In the data that follows, every line containing the word "passed" should be returned.

*Input*:
#####

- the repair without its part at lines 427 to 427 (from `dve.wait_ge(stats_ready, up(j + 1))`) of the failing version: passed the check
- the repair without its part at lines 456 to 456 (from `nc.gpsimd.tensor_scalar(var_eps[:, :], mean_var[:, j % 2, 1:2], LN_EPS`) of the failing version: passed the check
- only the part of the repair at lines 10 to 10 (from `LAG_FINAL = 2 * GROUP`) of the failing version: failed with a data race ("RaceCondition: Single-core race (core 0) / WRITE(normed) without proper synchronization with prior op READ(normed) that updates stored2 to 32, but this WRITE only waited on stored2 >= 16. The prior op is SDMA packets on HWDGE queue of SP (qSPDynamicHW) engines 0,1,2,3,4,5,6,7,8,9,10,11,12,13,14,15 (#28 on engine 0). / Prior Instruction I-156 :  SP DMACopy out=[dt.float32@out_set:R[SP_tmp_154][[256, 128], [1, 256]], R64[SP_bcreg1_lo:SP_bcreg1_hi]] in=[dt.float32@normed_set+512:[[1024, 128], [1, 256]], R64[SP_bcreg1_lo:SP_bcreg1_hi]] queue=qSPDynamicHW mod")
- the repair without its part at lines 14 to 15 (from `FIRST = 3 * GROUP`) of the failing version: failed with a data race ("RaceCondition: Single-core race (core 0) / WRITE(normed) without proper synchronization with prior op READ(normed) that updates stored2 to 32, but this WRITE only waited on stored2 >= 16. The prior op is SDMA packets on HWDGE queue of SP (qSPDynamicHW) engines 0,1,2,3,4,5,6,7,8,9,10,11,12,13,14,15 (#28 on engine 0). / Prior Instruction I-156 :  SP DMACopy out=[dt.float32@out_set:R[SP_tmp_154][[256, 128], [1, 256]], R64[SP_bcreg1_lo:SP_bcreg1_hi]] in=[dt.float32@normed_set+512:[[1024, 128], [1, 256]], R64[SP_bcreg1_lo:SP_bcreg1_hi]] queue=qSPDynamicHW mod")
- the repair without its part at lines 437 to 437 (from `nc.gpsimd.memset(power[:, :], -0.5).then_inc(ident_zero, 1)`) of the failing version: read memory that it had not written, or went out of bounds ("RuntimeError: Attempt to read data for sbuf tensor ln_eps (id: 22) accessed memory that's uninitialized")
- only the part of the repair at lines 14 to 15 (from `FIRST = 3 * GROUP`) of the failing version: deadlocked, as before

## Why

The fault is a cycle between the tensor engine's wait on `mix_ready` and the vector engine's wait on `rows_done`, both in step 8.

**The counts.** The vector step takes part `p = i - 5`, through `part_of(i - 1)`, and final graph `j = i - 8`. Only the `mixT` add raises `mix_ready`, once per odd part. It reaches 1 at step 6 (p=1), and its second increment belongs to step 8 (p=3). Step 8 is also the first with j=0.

#####

*Solution to the exercise*:
- the repair without its part at lines 427 to 427 (from `dve.wait_ge(stats_ready, up(j + 1))`) of the failing version: passed the check
- the repair without its part at lines 456 to 456 (from `nc.gpsimd.tensor_scalar(var_eps[:, :], mean_var[:, j % 2, 1:2], LN_EPS`) of the failing version: passed the check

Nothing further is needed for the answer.